I can not give you a very satisfying answer as to what end the Catalyst is wanting in any of it's "solutions", that it should be meaningful to us. I can only repeat what the ME writers made the Catalyst say in terms of want it wanted. The Catalyst said it tried and failed at synthesis before. In our final moment it sees the solution is at hand and would like to go for it, if we so choose it. Why it wouldn't want to just keep the Reaper thing going or police synthetics and organics instead probably has something do to do with what it thinks is meaningful in the universe. My theories as to why can get far reaching and meta but here is the short and nasty on why a compliant thrall might be desirable to a resistant one - a healthy body: 

 

"Long-term physical effects of the manipulation are unsustainable. Higher mental functioning decays, ultimately leaving the victim a gibbering animal. Rapid indoctrination is possible, but causes this decay in days or weeks. Slow, patient indoctrination allows the thrall to last for months or years." - codex

 

The Leviathan seeks thralls as extensions to themselves. They might view us as we might view our own own hands. The Leviathan AI needs the sweetest set of good hands to be like daddy wanted and it can't do that with it's thalls dieing off in a few years. Sure, the Reapers are forever, but so is it's described "chaos". It loses the chaos in synthesis and .... theoretically everything can be connected to everything including it. 

 

 

I can't tell you or anyone that what I'm saying is want's really going down. Like I said before, the authors are tight lipped and it's up to our interpretations. At the end of the day we are all placing bets and this is just another one.

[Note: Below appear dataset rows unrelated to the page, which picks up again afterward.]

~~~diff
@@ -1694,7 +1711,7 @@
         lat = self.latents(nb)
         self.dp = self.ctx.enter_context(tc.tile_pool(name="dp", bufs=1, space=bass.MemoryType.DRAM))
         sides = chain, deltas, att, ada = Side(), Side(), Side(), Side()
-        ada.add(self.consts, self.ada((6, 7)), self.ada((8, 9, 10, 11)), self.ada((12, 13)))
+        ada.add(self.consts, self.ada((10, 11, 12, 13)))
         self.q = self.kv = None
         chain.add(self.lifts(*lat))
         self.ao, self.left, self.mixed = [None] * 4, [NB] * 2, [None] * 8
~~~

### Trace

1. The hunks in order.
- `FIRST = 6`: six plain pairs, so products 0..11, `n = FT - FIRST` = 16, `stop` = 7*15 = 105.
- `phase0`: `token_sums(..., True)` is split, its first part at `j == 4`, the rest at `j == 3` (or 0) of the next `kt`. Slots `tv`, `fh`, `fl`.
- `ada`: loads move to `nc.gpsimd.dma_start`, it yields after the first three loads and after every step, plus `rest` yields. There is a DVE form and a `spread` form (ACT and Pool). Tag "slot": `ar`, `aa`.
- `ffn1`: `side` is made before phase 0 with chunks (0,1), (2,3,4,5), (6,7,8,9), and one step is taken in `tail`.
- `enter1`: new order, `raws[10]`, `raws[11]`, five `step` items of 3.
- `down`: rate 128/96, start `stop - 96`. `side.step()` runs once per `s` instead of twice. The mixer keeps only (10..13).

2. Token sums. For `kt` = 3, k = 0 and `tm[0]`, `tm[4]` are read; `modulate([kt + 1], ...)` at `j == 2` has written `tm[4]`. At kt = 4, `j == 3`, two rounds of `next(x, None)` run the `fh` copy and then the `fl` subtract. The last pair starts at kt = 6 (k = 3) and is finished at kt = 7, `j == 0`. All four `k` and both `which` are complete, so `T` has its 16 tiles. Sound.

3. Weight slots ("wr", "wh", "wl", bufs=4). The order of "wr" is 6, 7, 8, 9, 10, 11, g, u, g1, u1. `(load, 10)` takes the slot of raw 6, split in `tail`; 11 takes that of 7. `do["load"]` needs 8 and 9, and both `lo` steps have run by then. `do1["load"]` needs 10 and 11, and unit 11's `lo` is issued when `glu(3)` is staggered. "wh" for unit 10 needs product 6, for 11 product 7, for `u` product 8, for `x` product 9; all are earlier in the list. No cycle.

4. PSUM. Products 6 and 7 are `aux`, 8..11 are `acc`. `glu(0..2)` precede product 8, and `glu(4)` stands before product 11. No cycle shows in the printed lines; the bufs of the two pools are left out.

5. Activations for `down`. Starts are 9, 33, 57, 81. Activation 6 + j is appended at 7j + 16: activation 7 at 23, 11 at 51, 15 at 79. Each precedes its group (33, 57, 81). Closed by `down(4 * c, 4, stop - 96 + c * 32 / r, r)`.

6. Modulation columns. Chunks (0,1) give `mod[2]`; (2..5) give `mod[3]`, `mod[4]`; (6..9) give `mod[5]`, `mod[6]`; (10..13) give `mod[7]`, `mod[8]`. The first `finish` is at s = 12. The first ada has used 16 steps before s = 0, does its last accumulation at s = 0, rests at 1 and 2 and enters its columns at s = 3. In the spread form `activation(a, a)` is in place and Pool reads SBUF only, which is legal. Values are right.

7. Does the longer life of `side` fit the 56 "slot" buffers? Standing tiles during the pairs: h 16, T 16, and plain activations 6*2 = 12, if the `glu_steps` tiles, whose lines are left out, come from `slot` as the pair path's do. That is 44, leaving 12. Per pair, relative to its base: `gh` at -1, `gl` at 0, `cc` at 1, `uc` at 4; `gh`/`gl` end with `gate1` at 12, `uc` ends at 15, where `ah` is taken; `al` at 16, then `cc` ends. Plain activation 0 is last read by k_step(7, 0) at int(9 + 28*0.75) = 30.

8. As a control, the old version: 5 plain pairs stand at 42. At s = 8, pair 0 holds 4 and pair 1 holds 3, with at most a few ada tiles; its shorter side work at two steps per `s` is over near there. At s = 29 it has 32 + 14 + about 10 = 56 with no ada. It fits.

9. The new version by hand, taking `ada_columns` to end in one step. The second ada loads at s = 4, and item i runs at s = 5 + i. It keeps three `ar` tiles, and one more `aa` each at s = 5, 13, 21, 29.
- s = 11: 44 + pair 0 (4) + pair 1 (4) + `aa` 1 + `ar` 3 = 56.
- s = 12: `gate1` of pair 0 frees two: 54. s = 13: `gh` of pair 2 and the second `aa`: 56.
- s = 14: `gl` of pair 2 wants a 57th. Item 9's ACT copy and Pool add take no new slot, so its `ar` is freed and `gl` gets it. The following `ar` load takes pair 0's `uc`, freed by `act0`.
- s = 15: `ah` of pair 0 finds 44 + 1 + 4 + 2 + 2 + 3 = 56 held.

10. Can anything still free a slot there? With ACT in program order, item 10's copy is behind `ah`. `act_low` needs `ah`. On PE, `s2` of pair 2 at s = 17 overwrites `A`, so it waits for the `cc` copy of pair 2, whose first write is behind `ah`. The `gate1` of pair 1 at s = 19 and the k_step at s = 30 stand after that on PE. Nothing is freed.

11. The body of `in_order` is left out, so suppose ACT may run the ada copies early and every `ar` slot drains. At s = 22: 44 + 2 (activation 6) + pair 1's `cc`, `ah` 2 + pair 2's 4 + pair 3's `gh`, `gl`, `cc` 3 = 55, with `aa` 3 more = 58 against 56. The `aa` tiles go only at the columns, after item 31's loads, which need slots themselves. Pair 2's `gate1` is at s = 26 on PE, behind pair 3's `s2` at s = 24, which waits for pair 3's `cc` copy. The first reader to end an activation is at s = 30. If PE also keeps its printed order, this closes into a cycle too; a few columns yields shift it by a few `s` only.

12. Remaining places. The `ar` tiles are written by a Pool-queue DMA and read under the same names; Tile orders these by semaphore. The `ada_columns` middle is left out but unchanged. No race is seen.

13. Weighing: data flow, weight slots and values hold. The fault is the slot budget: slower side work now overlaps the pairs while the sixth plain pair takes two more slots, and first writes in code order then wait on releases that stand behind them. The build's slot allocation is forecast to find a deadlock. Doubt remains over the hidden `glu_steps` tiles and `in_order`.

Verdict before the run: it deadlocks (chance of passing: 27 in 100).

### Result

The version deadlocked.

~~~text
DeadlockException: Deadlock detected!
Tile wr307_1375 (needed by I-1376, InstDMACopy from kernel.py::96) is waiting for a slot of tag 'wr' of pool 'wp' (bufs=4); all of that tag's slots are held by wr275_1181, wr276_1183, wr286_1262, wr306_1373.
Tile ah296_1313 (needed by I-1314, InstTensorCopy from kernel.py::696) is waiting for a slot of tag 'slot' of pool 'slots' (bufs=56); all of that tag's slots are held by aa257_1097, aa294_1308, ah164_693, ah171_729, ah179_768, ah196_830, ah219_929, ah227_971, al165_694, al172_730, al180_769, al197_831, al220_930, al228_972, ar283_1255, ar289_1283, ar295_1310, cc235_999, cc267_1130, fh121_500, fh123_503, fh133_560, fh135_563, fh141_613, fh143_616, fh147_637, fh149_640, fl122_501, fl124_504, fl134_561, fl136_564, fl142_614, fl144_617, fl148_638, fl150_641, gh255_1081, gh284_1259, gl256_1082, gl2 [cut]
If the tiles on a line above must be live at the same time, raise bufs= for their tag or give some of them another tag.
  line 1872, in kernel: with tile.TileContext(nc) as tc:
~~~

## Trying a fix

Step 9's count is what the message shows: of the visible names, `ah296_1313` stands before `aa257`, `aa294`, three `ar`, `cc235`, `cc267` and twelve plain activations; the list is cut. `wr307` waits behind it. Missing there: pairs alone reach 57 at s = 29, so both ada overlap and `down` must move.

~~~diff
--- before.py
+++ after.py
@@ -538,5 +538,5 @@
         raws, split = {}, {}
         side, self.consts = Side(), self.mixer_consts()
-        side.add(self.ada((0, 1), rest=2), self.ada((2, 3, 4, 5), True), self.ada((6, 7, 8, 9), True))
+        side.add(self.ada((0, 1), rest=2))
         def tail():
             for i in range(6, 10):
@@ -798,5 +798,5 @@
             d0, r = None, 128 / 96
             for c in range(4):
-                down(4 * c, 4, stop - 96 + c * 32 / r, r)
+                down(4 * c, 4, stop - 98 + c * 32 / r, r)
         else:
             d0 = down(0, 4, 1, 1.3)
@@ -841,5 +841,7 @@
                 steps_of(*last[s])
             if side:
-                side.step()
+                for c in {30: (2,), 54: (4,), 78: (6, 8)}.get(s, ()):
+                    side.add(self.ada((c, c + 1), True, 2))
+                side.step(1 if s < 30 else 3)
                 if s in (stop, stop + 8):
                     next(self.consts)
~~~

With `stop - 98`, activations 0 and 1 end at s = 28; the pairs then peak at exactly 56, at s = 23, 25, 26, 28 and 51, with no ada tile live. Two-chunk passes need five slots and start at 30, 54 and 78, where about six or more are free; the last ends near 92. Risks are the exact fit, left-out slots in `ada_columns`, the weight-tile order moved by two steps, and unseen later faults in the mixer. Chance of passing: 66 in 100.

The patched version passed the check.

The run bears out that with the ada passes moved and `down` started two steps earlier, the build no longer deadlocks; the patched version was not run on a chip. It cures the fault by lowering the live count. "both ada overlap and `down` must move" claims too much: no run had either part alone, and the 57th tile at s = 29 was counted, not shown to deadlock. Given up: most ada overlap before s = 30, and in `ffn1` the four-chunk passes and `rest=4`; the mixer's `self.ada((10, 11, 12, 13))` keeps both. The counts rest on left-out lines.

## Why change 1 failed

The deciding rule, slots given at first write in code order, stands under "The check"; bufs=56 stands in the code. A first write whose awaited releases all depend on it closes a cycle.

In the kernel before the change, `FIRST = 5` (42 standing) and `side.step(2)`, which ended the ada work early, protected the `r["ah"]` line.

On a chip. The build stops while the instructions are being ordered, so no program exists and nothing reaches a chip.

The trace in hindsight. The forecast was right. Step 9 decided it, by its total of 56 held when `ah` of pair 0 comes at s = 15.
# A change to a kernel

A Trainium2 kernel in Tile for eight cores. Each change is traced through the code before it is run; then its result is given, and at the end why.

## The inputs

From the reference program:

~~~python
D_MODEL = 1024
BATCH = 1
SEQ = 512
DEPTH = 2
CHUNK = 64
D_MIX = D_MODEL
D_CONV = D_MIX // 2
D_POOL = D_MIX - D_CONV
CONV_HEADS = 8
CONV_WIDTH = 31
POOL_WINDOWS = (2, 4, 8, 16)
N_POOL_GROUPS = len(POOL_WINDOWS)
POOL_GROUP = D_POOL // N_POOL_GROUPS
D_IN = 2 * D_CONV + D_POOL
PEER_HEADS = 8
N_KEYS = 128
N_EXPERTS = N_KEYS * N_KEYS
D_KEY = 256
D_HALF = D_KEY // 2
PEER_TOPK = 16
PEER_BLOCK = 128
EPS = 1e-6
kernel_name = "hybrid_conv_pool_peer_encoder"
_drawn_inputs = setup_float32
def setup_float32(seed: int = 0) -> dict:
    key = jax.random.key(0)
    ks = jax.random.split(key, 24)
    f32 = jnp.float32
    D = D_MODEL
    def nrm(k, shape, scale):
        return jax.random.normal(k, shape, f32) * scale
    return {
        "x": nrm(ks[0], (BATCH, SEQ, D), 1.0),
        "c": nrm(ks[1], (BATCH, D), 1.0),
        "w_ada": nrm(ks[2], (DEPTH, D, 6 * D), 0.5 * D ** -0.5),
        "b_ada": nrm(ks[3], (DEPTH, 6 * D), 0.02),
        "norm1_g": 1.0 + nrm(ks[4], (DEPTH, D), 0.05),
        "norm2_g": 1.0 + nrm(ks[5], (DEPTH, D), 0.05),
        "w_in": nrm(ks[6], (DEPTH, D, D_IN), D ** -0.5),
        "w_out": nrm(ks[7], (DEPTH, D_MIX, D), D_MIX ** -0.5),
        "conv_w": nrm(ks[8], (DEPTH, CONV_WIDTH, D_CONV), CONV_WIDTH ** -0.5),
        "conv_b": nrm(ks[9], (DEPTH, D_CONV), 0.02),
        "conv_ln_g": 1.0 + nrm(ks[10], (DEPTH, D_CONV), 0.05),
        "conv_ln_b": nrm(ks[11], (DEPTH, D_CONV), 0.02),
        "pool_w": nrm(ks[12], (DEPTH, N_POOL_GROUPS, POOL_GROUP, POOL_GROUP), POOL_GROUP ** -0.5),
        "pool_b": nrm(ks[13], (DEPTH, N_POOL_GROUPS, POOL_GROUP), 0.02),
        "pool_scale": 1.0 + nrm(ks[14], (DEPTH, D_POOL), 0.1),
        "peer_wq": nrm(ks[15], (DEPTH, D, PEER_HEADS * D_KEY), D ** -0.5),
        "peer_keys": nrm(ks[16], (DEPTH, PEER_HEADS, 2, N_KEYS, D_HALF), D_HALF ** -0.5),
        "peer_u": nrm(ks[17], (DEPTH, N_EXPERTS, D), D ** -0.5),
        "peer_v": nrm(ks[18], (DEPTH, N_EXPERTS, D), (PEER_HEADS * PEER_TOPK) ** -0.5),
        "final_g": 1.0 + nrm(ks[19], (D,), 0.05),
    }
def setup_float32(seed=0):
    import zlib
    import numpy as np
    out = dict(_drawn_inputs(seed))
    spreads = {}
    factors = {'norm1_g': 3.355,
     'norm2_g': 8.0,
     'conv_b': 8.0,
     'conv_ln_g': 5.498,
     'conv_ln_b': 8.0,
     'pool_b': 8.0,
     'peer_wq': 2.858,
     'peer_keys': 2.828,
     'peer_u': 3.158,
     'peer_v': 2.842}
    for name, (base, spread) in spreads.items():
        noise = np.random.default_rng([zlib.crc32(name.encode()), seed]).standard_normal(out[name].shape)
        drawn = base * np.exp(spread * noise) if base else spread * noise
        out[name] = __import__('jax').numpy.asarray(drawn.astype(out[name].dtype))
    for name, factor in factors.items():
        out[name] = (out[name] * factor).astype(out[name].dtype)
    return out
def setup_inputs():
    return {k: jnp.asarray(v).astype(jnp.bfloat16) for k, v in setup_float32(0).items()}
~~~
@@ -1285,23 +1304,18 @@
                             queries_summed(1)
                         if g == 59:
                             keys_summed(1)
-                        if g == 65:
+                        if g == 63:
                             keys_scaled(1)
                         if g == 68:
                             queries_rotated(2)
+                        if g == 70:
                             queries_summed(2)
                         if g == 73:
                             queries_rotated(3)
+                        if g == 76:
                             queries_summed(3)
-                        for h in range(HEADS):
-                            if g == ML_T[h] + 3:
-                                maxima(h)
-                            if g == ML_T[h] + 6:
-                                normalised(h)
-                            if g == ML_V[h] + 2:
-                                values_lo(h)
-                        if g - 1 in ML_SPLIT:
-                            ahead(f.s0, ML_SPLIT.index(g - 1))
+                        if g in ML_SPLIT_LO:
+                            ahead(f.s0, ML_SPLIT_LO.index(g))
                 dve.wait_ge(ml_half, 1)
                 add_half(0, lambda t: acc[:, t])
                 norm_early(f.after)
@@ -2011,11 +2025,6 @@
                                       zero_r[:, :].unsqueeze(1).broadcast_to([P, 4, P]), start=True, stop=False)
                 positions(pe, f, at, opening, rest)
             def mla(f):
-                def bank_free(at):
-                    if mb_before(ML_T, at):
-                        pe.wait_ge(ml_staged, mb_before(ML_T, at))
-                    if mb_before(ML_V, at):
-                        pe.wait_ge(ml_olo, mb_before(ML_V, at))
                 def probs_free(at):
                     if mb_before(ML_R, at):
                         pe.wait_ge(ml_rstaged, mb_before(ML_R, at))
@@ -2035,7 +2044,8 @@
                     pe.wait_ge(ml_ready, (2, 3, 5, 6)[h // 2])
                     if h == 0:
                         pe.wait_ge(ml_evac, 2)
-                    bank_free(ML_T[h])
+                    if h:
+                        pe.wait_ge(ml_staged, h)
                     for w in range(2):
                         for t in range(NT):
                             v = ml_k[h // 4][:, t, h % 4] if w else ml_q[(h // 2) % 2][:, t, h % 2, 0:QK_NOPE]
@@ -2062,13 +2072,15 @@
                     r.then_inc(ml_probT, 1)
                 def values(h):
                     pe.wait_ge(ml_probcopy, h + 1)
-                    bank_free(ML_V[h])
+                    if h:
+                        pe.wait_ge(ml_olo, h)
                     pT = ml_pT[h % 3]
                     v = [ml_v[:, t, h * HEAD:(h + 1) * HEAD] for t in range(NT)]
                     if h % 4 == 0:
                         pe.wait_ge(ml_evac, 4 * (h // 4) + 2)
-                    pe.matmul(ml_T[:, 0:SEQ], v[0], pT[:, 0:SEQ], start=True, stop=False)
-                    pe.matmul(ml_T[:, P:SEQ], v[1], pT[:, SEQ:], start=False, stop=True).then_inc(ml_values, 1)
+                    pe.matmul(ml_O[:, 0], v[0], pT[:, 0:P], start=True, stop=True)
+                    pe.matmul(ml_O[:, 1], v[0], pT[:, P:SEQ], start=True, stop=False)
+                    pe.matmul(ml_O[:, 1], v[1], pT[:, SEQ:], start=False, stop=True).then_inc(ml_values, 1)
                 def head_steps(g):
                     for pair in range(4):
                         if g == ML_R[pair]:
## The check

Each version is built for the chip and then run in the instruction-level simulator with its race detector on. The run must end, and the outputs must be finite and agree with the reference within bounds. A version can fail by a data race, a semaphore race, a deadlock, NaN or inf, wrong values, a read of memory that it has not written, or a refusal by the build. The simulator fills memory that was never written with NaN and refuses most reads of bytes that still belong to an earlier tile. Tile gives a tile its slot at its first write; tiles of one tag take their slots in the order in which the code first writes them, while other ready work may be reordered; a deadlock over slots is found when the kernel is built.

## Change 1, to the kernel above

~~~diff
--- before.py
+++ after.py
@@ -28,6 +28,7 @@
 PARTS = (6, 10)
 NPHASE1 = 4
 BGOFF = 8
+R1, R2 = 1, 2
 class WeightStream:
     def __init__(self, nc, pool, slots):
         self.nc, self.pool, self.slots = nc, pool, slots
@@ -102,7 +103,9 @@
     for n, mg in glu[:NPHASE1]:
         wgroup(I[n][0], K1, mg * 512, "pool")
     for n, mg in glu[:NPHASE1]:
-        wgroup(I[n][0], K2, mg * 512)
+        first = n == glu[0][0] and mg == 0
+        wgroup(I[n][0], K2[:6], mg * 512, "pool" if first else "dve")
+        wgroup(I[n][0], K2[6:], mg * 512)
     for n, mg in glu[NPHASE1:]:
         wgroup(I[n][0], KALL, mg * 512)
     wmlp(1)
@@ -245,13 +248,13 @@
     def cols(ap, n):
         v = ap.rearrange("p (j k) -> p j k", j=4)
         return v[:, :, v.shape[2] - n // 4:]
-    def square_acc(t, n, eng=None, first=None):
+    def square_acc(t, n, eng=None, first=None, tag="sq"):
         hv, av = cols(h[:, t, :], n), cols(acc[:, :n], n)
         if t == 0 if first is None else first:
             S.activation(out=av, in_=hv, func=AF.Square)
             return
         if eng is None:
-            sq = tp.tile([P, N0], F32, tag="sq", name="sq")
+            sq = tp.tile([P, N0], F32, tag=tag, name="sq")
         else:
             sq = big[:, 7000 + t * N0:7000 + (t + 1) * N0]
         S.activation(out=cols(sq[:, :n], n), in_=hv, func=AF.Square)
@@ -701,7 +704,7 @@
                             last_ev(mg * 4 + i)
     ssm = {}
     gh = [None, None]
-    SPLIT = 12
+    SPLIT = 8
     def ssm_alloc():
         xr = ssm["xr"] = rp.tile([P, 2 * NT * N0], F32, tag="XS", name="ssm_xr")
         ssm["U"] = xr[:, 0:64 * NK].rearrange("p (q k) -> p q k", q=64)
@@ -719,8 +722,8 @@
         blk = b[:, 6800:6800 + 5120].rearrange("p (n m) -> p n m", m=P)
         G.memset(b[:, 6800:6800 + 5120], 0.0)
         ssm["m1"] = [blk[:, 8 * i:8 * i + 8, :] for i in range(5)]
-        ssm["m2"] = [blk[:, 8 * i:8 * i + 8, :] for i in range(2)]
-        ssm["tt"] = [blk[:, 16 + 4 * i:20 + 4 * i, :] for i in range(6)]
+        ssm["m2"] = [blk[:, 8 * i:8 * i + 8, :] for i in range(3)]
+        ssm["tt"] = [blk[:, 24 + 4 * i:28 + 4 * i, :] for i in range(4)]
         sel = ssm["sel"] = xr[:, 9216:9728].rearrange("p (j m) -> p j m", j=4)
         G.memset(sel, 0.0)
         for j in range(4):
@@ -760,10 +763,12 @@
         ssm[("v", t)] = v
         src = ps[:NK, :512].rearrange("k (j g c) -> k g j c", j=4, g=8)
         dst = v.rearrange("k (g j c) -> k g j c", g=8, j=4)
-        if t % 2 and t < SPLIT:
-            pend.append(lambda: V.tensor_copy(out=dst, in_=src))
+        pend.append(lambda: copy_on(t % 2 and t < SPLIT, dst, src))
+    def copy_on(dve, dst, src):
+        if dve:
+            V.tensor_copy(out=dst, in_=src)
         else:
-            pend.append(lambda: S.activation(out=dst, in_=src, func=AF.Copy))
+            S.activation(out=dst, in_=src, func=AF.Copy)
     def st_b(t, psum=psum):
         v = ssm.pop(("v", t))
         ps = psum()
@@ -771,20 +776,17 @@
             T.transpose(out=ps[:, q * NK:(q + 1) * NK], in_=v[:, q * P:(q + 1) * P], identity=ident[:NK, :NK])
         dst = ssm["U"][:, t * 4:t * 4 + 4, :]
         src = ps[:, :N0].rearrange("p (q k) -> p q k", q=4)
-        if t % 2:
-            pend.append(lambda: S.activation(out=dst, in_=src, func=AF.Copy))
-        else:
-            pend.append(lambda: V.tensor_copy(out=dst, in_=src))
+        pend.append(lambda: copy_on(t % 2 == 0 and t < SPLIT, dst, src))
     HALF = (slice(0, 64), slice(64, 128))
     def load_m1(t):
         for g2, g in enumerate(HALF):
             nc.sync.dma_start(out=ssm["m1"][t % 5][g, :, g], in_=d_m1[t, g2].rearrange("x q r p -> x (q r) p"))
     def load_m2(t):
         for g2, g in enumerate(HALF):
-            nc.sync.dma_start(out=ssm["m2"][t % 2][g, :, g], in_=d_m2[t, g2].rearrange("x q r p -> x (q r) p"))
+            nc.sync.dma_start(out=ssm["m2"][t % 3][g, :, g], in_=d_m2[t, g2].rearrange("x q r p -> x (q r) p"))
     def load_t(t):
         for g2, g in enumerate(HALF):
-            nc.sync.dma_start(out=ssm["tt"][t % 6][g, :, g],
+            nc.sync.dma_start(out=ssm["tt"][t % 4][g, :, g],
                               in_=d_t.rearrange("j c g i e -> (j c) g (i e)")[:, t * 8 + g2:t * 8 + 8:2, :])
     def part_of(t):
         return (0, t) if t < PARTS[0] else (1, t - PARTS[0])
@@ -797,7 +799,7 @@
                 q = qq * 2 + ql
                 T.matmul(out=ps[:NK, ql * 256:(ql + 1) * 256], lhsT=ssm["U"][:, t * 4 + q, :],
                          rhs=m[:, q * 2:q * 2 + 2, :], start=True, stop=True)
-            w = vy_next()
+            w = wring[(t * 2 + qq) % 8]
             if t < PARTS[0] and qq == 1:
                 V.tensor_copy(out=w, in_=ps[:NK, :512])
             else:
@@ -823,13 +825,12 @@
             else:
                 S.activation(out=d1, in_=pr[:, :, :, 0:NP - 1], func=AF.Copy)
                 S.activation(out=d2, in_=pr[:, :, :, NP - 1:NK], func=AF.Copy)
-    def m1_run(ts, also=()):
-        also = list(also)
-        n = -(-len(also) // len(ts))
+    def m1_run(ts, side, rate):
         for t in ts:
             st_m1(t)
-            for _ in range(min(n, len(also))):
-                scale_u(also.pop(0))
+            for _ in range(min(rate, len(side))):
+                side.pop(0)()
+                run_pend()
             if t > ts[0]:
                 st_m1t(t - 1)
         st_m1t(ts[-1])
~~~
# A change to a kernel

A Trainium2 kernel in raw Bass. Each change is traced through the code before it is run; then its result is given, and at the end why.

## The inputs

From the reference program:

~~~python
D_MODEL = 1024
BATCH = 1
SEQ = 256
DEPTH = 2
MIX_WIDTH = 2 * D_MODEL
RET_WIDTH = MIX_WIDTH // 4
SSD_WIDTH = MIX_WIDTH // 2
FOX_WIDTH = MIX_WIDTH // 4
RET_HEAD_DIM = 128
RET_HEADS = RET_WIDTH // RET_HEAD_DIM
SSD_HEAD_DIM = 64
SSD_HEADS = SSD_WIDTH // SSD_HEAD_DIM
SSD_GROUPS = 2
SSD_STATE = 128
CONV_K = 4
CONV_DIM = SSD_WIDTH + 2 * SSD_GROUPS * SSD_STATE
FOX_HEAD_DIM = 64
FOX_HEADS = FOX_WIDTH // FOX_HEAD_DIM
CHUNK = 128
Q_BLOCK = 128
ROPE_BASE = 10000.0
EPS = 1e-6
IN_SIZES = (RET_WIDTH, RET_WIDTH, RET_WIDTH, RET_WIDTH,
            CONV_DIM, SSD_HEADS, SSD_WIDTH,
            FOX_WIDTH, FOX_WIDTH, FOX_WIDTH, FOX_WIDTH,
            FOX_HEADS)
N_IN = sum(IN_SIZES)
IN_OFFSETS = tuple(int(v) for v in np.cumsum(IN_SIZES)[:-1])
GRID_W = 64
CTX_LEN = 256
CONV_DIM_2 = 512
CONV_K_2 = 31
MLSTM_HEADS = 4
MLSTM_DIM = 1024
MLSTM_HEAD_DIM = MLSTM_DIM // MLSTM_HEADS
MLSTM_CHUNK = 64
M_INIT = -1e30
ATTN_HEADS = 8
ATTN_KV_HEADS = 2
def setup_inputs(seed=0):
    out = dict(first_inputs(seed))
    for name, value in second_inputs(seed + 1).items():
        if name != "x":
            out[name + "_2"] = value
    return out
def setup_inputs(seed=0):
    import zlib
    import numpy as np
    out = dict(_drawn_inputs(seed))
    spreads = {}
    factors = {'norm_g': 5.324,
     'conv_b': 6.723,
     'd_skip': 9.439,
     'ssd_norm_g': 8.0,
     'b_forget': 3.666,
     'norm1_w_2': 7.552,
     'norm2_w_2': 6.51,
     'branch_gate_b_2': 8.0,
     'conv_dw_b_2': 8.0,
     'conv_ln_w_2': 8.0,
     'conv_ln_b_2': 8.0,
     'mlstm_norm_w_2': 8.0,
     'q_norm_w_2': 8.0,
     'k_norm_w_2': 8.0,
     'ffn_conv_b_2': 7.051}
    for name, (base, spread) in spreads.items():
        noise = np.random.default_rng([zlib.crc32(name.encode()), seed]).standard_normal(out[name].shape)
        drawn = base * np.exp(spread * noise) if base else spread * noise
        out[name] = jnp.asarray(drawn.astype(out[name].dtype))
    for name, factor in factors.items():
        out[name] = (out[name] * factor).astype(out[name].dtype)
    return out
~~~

But everyone keeps talking about how this one piece or the next doesn't add up. But if an interpretation can make use of all of the major points of information, to include why this controversy of interpretations are a necessity to it's aims, shouldn't it be counted as a viable one?

That being said, I appreciate the challenge. You raise good questions for me to refine what I mean or expose what is merely plausible.